As we are all aware, members of the Dravida
parties and the Communists practice selective rationalism. Their rationalist
instincts are in full flow when they deal with personalities and events which
fall within the domain of the Hindu faith. But these instincts simply evaporate
when it comes to the mythology in Christianity or Islam.
This is not to say that rationalists ought
to have a free run. Indians are a deeply religious people and a few non-believers
cannot be allowed to disrupt national life through their disparaging comments
about religious beliefs. Non-believers are just a handful. The 1991 Census
data on religion shows that there were just 1,782 atheists and 101 'nastiks'
in India at that time. The first tables on religion released after the 2001
Census do not give us the number of atheists in that year, but even assuming
a decadal growth of 50 per cent, it would not be more than a few thousands
in this nation of 1.1 billion people. We must put an end to the tyranny of
this micro-minority before it causes any further havoc.
Meanwhile, the Ram Setu controversy has once
again highlighted the acute embarrassment that national parties like the Congress
face when they have to be in the company of political parties which have contempt
for 'bourgeois democracy', for those who hold religious beliefs and for democratic
centrism. Just as in the case of the India-US nuclear deal, a micro-minority
is out to arm-twist the Indian state and to subdue the majority. The Congress,
which is India's oldest party and the party of Mahatma Gandhi and Jawaharlal
Nehru, must stand up to these bullies if it wishes to preserve India's integrity.
It cannot explain away the company it keeps by saying that this is an exigency
of coalition politics. The assault launched on Lord Ram by its friends and
fellow travellers can tear the fabric of national unity because Lord Ram is
not just a religious figure, but someone who is central to the idea of India.

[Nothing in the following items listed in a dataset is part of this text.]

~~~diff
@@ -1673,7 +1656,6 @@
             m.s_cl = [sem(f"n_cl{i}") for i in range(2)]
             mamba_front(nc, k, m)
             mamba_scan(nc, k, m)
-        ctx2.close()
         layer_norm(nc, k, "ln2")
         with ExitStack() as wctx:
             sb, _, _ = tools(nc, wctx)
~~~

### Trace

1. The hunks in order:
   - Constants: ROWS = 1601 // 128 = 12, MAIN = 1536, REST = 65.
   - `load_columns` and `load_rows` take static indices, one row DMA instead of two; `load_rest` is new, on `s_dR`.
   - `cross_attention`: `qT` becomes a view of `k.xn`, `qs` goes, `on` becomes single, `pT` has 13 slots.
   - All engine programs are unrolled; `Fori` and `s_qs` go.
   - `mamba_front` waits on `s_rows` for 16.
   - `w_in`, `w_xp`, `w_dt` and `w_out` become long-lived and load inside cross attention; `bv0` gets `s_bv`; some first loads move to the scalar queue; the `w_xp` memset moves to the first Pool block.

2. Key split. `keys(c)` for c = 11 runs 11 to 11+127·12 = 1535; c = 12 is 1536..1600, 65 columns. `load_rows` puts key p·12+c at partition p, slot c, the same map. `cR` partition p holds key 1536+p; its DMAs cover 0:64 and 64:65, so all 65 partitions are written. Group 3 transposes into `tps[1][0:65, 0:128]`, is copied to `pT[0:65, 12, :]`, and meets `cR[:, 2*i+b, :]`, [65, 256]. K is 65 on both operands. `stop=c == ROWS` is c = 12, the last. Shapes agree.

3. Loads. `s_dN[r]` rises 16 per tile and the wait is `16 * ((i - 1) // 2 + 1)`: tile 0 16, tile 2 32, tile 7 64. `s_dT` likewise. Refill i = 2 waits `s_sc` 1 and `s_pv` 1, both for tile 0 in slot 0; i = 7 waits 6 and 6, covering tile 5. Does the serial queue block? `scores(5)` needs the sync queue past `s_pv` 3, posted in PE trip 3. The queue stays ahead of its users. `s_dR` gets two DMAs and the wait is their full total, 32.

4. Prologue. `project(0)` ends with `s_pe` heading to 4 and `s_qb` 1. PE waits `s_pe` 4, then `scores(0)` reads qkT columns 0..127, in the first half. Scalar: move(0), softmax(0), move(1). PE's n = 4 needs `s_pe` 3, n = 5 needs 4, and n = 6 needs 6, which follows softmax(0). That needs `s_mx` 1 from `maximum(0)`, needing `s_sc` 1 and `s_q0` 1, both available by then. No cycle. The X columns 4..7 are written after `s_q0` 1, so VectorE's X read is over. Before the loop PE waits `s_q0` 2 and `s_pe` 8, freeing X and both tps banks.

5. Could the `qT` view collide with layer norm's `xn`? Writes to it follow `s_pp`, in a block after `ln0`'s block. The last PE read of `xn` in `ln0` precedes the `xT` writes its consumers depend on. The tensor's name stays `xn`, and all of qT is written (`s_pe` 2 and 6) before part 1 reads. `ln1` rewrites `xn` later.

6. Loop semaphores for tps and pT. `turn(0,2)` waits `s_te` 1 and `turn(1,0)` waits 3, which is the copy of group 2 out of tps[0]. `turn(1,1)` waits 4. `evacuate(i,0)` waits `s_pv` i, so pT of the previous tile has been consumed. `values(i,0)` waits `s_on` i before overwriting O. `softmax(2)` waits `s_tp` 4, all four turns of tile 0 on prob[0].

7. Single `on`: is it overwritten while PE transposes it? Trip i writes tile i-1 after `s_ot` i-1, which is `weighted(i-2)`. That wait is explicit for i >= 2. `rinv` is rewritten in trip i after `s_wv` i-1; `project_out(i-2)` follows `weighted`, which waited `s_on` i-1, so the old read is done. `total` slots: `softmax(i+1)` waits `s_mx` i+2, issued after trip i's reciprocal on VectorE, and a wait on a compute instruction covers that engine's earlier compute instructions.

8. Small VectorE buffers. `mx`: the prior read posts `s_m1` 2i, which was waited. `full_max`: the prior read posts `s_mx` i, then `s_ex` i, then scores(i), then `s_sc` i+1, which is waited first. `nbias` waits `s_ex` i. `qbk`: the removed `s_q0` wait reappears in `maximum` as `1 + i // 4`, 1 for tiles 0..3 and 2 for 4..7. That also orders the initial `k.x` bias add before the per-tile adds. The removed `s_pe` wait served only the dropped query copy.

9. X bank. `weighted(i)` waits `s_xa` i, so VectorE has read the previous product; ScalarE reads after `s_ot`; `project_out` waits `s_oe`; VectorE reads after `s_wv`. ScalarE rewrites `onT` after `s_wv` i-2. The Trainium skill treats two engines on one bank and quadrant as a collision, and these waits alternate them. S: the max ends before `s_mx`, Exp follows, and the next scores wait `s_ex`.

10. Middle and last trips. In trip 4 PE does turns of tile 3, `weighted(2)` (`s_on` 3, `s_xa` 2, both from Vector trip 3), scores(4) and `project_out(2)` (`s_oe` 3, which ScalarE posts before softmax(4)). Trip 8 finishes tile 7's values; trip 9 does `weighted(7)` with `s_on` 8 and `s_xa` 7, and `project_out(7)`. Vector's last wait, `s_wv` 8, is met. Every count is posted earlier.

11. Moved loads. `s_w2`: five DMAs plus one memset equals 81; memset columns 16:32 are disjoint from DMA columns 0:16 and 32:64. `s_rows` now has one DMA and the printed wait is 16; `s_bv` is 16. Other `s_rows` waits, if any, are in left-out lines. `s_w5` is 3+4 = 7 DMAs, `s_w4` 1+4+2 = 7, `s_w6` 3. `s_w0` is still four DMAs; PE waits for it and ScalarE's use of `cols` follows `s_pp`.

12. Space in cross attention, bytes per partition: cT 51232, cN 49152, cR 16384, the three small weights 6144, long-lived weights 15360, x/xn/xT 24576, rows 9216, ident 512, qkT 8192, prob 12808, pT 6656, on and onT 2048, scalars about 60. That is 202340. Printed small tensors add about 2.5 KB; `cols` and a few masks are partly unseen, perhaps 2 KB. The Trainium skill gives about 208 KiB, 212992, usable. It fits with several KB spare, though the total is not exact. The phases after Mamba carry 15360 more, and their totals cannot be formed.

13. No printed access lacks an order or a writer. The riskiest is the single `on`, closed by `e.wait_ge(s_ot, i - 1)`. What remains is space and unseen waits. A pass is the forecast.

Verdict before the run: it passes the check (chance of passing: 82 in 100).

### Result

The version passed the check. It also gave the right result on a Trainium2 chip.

Lord Ram's influence, beyond the narrow confines
of religion, is best explained by Nehru, who describes the two great epics
-- Ramayan and Mahabharat -- as the "living force" which have become
"a part of the texture of a people's life". In The Discovery of
India, he says he does not know of any books, anywhere "which have exercised
such a continuous and pervasive influence" on the mass mind as these
two epics. Further, apart from the influence that these epics have on the
national psyche, they are critical to the integrative process. In Nehru's
opinion, "They (the epics) make us understand somewhat the secret of
the old Indians in holding together a variegated society divided up in many
ways and graded in castes, in harmonising their discords, and giving them
a common background of heroic tradition and ethical living. Deliberately they
tried to build up a unity of outlook among the people, which was to survive
and over-shadow all diversity".
Gandhi had said that he found "the greatest
consolation" from Bhagavad Gita and Tulsidas's Ram Charit Manas. "I
frankly confess that Quran, Bible and the other scriptures of the world, in
spite of my great regard for them, do not move me as do Gita of Krishna and
Ramayan of Tulsidas." Will someone in the Congress please read these
passages out to allies like Mr Karunanidhi who are invoking Tulsidas to justify
their blasphemous remarks?
Meanwhile, someone should read out Section
295 A of the Indian Penal Code to Mr Karunanidhi. It says anyone who, by words
or visible representation outrages the religious feelings of any class of
citizens "with deliberate and malicious intention" or otherwise
"insults or attempts to insult the religion or the religious beliefs
of the class", shall be punished with imprisonment up to three years
or with fine or with both. Section 298, too, prescribes punishment to those
who, through words or gestures display a deliberate intention to wound the
religious feelings or any person. Apart from these two sections, there is
also Section 153(A) under which a person who promotes or attempts to promote
disharmony or feelings of enmity, hatred or ill-will between different religions,
racial, language or regional groups or castes or communities can be put away
for three years.
Mr Karunanidhi's utterances attract this provision
as well because they bring about disharmony among different races -- the Dravidian
race to which he belongs and the people belonging to several non-Dravidian
races in northern, central and other regions of the country who revere Lord
Ram. Hindus must activate these provisions in the penal law and prosecute
Mr Karunanidhi if they wish to keep the faith.